- RECORDS SUPPLIED -

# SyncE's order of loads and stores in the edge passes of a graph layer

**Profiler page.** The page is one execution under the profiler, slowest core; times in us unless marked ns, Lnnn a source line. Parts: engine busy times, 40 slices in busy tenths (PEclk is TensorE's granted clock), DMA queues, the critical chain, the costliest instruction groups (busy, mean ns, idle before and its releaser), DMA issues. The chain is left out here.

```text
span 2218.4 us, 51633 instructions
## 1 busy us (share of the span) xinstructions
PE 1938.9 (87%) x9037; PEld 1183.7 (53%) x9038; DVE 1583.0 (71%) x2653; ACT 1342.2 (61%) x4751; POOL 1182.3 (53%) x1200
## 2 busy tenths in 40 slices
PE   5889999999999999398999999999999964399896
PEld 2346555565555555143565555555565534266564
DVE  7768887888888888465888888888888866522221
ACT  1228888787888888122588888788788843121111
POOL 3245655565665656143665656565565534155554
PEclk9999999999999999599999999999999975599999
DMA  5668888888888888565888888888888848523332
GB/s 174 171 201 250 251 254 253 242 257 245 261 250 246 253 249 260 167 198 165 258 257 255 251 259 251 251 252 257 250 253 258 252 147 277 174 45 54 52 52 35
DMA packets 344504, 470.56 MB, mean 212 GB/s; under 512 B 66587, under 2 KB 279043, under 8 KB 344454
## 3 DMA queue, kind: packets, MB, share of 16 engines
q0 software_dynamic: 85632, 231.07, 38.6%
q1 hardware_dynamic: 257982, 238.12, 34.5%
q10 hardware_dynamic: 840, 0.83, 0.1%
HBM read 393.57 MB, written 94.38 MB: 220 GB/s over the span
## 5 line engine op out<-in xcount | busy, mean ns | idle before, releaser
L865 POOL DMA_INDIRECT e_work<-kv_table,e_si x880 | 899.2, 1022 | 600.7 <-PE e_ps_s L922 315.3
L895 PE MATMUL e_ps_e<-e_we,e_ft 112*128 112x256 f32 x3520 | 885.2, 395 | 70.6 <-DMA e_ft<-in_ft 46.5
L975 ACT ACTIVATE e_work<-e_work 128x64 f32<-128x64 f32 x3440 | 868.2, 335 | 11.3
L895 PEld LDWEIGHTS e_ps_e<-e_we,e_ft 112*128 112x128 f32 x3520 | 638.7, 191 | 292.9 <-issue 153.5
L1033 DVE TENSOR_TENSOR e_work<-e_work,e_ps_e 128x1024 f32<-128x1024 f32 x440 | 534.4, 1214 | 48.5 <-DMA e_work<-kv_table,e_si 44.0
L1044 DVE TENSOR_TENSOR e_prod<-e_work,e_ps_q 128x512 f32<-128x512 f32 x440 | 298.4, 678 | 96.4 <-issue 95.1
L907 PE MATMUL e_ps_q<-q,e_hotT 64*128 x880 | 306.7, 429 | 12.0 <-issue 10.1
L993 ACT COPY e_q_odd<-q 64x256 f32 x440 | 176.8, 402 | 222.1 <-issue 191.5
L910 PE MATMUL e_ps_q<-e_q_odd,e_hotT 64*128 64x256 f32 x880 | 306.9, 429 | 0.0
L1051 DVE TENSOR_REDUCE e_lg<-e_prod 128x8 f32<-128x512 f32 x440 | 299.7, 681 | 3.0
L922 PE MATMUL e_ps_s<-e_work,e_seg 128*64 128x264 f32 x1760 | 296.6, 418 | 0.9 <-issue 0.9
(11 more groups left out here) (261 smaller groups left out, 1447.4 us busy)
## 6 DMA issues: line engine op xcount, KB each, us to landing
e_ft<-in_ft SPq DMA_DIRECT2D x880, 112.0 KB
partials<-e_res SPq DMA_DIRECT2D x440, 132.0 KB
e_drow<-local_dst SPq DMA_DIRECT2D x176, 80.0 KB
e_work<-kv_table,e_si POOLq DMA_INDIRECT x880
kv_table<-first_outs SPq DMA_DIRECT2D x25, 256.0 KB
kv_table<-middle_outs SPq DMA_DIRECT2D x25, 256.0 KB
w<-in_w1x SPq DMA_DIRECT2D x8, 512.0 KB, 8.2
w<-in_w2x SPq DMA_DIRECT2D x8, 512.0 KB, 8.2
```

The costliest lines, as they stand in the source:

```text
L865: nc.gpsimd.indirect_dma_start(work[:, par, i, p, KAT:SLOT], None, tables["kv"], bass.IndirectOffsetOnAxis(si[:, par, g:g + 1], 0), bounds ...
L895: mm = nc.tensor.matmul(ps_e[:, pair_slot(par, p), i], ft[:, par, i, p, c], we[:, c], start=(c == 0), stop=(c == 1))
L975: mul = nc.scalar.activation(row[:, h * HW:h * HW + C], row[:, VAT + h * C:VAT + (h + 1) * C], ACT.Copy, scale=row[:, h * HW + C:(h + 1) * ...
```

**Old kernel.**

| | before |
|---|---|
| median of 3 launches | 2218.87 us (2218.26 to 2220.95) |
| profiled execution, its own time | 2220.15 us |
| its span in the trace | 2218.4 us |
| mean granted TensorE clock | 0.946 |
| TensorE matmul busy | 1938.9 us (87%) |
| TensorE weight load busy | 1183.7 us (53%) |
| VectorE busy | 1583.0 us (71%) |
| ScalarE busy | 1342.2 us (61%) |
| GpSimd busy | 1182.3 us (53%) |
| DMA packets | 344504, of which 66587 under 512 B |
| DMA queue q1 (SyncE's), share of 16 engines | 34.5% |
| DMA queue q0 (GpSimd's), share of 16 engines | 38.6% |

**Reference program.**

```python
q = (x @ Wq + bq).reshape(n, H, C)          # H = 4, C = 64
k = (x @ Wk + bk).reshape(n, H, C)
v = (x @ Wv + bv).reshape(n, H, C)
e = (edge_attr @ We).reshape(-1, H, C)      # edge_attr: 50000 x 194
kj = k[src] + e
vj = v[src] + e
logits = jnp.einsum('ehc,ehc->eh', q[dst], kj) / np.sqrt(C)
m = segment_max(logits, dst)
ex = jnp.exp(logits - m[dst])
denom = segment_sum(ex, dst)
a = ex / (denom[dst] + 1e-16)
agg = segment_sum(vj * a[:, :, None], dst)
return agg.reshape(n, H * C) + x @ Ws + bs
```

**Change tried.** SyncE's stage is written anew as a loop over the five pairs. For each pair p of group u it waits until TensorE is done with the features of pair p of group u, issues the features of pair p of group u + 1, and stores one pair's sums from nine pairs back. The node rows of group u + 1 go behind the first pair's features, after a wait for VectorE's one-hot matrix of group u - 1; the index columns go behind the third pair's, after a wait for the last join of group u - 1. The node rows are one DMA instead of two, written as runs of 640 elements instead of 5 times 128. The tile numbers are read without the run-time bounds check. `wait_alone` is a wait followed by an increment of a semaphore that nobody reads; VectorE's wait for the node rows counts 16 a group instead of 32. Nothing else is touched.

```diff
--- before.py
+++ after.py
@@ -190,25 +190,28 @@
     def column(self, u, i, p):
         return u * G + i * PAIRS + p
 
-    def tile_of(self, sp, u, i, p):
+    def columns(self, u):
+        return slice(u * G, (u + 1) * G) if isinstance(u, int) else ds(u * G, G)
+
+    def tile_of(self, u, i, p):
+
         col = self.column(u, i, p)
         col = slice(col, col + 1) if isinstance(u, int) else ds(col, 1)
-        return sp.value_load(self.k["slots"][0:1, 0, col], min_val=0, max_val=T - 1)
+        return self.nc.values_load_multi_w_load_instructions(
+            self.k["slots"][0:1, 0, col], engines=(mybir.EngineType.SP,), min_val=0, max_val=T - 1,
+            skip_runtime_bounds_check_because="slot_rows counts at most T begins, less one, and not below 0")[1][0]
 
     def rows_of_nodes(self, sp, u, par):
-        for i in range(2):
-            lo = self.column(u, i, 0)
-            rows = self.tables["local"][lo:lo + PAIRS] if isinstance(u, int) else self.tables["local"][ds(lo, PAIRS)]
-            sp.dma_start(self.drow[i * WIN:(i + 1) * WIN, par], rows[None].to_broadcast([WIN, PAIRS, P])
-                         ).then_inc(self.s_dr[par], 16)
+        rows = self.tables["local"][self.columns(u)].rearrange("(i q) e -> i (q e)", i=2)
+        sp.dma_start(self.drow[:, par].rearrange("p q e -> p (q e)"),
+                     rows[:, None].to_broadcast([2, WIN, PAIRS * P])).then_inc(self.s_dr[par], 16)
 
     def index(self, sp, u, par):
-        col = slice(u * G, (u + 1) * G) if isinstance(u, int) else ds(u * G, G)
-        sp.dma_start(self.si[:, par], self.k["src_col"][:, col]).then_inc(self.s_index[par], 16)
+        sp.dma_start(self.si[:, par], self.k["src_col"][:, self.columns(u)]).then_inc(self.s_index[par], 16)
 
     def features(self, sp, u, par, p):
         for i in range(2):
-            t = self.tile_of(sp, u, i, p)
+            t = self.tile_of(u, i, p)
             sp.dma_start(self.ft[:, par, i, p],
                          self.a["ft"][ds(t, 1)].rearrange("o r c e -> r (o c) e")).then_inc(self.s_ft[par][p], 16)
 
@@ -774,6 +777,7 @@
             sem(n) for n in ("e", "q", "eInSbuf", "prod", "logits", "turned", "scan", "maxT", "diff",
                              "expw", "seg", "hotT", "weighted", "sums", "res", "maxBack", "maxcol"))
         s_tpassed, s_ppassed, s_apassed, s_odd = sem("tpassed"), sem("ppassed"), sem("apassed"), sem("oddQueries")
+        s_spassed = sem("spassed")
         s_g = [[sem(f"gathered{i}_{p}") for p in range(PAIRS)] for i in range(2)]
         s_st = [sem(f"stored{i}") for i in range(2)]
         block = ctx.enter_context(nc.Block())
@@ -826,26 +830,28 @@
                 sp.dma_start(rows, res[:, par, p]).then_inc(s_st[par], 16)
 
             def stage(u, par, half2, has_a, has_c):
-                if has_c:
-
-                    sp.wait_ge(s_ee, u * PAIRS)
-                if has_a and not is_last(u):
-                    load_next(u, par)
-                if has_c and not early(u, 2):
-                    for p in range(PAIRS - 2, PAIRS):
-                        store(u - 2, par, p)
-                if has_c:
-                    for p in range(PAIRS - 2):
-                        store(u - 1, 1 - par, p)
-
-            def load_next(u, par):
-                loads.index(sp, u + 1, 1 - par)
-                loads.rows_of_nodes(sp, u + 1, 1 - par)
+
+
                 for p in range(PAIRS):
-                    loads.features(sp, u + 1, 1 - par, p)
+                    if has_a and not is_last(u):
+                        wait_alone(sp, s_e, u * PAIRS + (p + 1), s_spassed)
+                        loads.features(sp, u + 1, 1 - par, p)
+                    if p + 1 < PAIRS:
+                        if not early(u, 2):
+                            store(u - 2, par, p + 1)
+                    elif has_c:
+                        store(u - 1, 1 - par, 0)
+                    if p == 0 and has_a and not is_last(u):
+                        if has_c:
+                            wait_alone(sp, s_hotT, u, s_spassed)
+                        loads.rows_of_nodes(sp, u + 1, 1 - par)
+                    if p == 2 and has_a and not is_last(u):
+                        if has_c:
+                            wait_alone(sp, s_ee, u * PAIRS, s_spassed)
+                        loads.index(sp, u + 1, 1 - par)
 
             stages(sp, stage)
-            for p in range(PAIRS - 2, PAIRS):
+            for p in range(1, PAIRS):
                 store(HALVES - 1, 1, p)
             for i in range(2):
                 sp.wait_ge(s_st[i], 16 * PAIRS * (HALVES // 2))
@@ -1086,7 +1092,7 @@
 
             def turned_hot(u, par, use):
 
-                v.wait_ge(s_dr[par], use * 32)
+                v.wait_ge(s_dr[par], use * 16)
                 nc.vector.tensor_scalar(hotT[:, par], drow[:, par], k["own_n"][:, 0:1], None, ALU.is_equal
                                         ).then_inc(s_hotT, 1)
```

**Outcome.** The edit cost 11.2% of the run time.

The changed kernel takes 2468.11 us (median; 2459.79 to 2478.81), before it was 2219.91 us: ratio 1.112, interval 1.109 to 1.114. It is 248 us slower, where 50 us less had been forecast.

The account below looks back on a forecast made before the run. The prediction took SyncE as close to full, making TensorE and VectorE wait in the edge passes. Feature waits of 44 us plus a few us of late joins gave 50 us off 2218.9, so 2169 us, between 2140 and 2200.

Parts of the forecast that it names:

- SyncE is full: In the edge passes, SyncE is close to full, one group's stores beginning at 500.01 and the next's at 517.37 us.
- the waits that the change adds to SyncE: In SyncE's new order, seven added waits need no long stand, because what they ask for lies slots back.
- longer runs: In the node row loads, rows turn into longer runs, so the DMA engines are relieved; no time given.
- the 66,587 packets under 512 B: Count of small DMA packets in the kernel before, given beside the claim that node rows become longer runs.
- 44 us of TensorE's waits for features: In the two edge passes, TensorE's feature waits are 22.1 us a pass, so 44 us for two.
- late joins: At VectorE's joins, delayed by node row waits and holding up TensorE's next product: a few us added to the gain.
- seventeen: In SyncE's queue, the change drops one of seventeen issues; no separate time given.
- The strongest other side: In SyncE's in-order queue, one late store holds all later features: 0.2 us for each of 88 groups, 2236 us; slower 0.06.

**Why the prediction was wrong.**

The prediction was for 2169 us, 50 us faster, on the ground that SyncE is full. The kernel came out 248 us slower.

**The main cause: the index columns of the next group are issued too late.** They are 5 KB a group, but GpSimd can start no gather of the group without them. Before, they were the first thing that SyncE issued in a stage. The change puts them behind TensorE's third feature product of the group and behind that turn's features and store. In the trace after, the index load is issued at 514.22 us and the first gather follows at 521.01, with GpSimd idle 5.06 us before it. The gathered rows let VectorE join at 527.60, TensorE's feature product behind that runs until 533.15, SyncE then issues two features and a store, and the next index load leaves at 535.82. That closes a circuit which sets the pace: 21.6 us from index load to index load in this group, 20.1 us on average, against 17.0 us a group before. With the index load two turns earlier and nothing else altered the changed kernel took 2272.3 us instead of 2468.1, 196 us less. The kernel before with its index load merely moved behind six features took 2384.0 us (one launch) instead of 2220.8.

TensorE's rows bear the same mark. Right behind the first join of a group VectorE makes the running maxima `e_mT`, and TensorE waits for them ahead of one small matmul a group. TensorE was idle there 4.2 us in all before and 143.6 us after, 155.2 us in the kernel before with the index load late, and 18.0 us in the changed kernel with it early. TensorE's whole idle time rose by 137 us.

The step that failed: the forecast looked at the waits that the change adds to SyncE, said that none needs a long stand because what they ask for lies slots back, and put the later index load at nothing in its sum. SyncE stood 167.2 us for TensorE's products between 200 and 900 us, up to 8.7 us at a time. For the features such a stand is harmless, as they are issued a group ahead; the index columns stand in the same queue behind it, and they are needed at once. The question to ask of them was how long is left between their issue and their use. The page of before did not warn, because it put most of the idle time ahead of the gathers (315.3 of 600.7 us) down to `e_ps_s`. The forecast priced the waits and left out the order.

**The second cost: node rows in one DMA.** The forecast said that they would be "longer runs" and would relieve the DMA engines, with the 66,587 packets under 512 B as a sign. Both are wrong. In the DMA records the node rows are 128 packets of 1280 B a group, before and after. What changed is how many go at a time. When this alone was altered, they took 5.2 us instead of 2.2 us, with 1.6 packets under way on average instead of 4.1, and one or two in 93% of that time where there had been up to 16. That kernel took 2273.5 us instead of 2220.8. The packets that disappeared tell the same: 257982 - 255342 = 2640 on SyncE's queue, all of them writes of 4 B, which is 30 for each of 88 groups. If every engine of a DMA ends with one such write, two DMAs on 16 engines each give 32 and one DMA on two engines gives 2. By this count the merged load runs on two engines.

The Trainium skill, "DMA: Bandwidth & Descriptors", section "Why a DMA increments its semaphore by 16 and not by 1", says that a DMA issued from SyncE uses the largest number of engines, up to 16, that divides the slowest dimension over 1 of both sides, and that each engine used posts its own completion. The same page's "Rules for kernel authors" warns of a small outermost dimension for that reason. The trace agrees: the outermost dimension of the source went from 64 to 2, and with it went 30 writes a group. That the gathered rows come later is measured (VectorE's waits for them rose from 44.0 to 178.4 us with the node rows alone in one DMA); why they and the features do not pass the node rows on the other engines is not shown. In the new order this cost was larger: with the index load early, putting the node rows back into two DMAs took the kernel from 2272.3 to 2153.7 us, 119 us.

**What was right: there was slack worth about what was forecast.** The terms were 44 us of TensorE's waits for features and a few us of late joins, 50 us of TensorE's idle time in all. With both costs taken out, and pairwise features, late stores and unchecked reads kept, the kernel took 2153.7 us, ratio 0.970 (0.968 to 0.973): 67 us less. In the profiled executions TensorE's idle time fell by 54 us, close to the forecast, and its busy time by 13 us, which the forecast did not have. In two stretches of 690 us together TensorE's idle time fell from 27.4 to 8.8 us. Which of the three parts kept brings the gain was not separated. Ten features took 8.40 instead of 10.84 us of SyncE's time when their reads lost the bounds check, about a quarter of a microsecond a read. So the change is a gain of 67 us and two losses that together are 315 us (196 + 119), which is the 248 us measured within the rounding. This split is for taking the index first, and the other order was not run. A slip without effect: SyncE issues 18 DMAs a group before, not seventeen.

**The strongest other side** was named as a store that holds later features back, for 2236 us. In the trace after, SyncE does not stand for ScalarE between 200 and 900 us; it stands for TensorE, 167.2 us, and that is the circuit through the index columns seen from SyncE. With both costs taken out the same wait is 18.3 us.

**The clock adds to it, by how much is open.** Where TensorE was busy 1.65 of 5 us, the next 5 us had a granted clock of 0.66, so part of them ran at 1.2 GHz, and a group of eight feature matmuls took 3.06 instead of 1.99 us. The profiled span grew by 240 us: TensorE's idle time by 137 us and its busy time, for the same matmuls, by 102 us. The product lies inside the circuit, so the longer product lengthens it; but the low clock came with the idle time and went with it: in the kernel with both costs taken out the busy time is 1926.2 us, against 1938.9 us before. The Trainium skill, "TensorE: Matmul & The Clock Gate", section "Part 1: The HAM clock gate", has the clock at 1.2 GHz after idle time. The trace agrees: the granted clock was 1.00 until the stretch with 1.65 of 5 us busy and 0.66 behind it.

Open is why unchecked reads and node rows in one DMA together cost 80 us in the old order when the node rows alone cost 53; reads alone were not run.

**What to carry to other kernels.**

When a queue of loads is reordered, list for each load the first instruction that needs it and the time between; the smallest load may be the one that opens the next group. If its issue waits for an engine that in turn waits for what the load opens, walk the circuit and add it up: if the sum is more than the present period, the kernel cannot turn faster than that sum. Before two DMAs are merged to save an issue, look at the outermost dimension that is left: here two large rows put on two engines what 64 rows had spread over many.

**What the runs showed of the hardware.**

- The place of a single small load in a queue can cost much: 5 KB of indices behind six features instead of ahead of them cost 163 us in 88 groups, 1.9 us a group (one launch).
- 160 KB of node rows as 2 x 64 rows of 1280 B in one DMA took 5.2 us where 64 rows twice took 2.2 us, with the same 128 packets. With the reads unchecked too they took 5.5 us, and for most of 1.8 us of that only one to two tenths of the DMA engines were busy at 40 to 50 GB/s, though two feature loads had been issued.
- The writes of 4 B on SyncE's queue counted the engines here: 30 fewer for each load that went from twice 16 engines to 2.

- TASK INSTRUCTIONS -
In the entries above, one line contains "The prediction was for" and another contains "TensorE's rows bear". Reproduce exactly those two lines and the lines between them, nothing else.

- SOLUTION -
The prediction was for 2169 us, 50 us faster, on the ground that SyncE is full. The kernel came out 248 us slower.

**The main cause: the index columns of the next group are issued too late.** They are 5 KB a group, but GpSimd can start no gather of the group without them. Before, they were the first thing that SyncE issued in a stage. The change puts them behind TensorE's third feature product of the group and behind that turn's features and store. In the trace after, the index load is issued at 514.22 us and the first gather follows at 521.01, with GpSimd idle 5.06 us before it. The gathered rows let VectorE join at 527.60, TensorE's feature product behind that runs until 533.15, SyncE then issues two features and a store, and the next index load leaves at 535.82. That closes a circuit which sets the pace: 21.6 us from index load to index load in this group, 20.1 us on average, against 17.0 us a group before. With the index load two turns earlier and nothing else altered the changed kernel took 2272.3 us instead of 2468.1, 196 us less. The kernel before with its index load merely moved behind six features took 2384.0 us (one launch) instead of 2220.8.

TensorE's rows bear the same mark. Right behind the first join of a group VectorE makes the running maxima `e_mT`, and TensorE waits for them ahead of one small matmul a group. TensorE was idle there 4.2 us in all before and 143.6 us after, 155.2 us in the kernel before with the index load late, and 18.0 us in the changed kernel with it early. TensorE's whole idle time rose by 137 us.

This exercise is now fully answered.